Perseverance. Some of us have it, and others of us find ourselves crying and curled up in the fetal position at the mere mention of our three kids staying home with their endless bickering all day, every day for summer vacation. I wish I was hypothetically speaking. I may have also given up writing “FOR GOOD” every day for the last week because it comes with a knife-edge all its own, and this impossible balance of risk and rejection is making me dizzy.
After enough woe is me conversations, my husband told me, in the nicest way possible, to pull it together.
And so I find myself gathering up all the stuff I let hemorrhage over the edges. I’m beginning to think perseverance is a lot like courage. Courage isn’t the absence of fear, it is moving forward in the face of it.
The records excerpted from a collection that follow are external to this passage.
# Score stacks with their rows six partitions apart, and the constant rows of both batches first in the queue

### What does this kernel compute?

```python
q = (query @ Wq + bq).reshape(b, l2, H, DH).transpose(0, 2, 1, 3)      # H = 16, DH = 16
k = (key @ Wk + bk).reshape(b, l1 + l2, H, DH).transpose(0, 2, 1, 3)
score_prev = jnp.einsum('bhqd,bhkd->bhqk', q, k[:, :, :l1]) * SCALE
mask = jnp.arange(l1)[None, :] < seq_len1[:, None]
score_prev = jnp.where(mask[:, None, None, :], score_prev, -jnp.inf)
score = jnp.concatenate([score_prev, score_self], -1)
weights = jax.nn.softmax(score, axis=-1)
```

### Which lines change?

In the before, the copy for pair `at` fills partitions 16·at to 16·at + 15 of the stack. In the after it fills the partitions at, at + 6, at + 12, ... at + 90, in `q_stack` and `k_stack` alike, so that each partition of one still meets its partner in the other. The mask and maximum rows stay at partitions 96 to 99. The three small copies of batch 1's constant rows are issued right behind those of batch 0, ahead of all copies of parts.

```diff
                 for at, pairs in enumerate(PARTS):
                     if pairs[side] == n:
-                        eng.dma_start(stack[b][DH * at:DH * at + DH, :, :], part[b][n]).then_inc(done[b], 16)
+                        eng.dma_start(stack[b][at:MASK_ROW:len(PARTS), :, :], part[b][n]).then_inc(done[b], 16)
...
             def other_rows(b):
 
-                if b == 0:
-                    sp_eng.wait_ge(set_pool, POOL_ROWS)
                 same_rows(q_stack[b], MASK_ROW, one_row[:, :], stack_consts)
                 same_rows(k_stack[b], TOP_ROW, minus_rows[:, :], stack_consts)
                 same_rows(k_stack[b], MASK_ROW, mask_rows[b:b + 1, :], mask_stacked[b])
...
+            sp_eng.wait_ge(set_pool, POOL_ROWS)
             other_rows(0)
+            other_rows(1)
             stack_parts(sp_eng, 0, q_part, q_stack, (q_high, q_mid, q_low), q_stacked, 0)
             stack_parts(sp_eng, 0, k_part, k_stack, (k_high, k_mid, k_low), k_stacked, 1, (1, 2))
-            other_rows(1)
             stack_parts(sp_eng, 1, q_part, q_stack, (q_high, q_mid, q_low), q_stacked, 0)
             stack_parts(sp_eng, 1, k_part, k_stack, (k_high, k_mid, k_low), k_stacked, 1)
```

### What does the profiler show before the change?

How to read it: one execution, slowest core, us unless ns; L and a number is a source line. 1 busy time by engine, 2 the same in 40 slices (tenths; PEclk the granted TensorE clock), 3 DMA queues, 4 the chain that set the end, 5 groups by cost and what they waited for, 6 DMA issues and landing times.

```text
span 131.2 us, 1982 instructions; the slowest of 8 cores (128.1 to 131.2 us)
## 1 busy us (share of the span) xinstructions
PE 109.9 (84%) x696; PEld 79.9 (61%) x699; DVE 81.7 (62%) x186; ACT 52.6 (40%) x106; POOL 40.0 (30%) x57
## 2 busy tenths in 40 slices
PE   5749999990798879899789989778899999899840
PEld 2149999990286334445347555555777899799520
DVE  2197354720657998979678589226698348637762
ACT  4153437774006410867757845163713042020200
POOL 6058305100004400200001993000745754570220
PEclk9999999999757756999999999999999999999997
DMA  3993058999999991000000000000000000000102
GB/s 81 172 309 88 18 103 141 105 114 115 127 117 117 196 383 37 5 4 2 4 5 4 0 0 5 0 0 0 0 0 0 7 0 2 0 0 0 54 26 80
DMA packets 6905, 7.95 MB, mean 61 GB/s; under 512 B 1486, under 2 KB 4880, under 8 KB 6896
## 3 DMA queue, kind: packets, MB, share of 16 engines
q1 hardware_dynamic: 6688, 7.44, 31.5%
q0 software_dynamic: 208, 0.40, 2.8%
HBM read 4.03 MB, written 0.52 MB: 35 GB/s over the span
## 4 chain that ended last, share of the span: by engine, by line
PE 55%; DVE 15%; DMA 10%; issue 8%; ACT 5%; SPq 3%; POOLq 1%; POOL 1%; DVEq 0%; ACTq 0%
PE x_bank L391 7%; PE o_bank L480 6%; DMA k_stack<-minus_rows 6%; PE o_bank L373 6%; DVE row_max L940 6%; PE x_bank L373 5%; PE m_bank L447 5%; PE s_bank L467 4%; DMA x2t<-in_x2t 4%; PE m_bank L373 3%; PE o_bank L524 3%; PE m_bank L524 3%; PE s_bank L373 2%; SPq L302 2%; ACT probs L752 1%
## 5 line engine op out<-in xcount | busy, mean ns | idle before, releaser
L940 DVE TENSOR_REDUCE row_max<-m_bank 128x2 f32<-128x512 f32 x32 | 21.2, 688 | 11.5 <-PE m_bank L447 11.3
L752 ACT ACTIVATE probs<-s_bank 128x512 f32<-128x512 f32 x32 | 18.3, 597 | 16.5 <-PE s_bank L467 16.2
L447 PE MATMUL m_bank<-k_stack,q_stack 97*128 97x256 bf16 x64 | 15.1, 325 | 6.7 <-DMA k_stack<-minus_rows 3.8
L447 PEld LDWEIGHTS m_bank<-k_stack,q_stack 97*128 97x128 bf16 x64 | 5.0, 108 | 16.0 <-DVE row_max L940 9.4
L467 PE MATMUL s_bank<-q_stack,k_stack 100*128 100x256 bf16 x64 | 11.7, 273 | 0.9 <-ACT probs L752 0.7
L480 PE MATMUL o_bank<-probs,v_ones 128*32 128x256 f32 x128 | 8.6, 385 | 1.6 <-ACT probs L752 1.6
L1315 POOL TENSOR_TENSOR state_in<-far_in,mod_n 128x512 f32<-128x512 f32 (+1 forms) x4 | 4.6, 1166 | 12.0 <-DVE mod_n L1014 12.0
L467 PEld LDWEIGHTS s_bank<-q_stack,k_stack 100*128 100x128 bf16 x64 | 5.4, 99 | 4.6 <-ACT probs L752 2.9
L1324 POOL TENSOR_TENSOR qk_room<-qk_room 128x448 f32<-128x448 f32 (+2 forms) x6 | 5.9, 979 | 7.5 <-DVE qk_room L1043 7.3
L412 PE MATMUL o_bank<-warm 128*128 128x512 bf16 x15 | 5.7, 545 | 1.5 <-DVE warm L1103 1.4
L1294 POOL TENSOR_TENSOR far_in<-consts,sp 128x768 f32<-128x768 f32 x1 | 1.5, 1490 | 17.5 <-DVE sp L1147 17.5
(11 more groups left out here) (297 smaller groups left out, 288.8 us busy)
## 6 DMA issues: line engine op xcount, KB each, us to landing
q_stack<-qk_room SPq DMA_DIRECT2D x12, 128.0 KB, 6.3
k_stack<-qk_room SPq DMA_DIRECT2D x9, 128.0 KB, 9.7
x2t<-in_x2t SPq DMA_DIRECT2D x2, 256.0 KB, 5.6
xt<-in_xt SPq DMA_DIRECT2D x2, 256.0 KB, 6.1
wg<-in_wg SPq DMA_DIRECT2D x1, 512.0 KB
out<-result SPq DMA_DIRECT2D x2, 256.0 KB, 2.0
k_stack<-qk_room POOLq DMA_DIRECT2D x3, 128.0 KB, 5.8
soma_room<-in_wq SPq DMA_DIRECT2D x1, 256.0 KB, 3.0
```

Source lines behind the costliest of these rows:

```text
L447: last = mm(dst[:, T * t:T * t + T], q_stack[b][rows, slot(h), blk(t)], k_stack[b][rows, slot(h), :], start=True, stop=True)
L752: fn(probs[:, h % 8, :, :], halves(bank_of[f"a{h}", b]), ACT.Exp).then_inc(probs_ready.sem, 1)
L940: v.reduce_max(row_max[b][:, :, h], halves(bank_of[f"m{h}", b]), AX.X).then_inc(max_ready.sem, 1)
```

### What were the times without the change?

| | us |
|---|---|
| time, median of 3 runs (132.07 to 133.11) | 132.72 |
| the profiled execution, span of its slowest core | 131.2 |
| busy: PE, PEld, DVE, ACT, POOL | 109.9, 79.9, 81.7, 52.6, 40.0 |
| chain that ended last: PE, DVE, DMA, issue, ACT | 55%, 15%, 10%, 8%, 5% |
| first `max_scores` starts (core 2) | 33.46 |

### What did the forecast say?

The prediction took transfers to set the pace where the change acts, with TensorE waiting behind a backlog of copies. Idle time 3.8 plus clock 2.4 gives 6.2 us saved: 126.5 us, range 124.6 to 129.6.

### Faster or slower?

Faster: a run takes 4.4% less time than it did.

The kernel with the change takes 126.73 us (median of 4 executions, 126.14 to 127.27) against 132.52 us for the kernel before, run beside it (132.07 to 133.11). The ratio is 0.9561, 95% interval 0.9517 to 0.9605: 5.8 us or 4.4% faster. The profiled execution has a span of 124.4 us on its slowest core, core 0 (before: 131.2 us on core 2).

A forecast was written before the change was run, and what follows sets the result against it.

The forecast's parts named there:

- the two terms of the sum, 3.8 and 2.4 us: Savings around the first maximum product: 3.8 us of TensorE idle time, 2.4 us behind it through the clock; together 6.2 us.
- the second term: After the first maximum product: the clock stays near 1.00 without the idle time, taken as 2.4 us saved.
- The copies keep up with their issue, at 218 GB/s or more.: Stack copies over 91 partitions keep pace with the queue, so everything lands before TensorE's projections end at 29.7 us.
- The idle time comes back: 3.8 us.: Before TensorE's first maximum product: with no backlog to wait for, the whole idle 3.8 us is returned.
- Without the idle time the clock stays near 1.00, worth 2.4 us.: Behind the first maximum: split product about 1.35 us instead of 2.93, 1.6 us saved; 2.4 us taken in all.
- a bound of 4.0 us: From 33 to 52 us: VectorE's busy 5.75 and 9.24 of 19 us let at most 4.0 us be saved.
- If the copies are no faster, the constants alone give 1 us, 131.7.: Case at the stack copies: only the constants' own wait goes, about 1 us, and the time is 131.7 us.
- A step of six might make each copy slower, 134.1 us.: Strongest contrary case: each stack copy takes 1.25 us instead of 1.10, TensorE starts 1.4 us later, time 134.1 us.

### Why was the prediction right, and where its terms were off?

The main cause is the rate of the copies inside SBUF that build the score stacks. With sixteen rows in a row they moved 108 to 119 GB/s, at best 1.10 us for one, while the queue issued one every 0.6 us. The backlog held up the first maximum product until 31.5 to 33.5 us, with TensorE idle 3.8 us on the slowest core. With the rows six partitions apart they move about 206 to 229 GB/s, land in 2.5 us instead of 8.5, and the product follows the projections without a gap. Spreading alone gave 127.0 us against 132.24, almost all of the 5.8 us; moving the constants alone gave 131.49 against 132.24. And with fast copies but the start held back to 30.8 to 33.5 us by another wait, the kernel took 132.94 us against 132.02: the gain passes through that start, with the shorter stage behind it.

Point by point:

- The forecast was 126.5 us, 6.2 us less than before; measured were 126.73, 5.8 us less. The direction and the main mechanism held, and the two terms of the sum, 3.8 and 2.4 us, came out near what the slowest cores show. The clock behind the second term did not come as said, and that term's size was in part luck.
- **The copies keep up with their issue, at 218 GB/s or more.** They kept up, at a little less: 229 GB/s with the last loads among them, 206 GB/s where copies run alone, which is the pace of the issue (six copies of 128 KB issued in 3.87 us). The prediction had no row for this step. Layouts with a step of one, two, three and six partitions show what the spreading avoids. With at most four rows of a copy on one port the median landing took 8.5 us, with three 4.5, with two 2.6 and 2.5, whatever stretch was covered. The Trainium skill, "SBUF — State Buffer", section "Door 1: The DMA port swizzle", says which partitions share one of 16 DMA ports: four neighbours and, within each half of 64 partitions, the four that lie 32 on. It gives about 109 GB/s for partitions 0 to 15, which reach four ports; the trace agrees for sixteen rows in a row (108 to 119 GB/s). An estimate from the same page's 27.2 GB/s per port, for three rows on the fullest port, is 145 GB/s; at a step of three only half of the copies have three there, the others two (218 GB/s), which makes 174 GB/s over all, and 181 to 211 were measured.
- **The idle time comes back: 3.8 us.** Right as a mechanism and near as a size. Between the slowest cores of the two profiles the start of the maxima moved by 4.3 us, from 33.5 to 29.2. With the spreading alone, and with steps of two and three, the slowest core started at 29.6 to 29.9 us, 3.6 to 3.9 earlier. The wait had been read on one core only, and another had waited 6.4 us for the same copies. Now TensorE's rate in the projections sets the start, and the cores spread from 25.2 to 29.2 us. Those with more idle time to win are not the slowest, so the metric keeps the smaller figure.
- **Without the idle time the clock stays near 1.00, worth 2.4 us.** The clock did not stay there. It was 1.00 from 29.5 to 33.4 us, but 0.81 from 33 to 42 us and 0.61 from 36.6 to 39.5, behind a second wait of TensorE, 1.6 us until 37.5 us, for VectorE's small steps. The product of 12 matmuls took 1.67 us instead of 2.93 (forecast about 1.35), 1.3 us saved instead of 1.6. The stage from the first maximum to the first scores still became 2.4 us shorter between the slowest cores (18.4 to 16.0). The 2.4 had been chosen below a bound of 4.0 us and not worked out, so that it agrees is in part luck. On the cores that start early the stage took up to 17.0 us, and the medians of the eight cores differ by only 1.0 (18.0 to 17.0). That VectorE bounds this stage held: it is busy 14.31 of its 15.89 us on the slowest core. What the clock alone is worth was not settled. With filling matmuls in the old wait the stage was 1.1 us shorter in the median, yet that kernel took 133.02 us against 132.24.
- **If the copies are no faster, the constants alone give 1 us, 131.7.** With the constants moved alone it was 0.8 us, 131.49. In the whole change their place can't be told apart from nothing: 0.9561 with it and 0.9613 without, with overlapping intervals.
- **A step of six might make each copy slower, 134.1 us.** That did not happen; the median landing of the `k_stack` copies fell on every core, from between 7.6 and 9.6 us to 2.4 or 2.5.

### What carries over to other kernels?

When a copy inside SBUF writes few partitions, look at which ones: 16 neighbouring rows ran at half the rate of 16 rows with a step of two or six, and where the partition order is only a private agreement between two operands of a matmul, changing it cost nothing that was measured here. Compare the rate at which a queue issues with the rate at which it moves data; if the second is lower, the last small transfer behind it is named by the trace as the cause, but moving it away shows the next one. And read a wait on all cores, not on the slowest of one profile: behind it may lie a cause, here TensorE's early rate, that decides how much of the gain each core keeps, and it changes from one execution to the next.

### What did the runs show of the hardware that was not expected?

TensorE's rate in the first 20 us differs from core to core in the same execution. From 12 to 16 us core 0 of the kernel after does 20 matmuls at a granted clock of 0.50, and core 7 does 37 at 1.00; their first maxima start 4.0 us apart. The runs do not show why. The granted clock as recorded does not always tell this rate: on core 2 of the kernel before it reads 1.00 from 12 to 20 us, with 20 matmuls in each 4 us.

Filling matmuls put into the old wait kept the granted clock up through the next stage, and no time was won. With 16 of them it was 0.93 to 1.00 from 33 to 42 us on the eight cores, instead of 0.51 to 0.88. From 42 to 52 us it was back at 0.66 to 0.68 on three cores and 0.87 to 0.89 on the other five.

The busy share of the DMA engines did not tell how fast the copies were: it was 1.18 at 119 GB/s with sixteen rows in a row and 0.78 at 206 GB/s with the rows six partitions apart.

Perseverance is much the same. It’s not the absence of crying or encroaching apathy or momentary lapses in dream-chasing. It’s waking up each morning, gathering up the spills, and moving forward in the face of it. I’m not ready to say goodbye to summers without my not-so-babies, or give up on words, or quit dream-chasing my way through life just yet. I want more and more and more of it. Maybe perseverance comes with practice, for those of us who don’t come by it naturally. Maybe we need to let desire rise up, extend its hand, and illuminate it.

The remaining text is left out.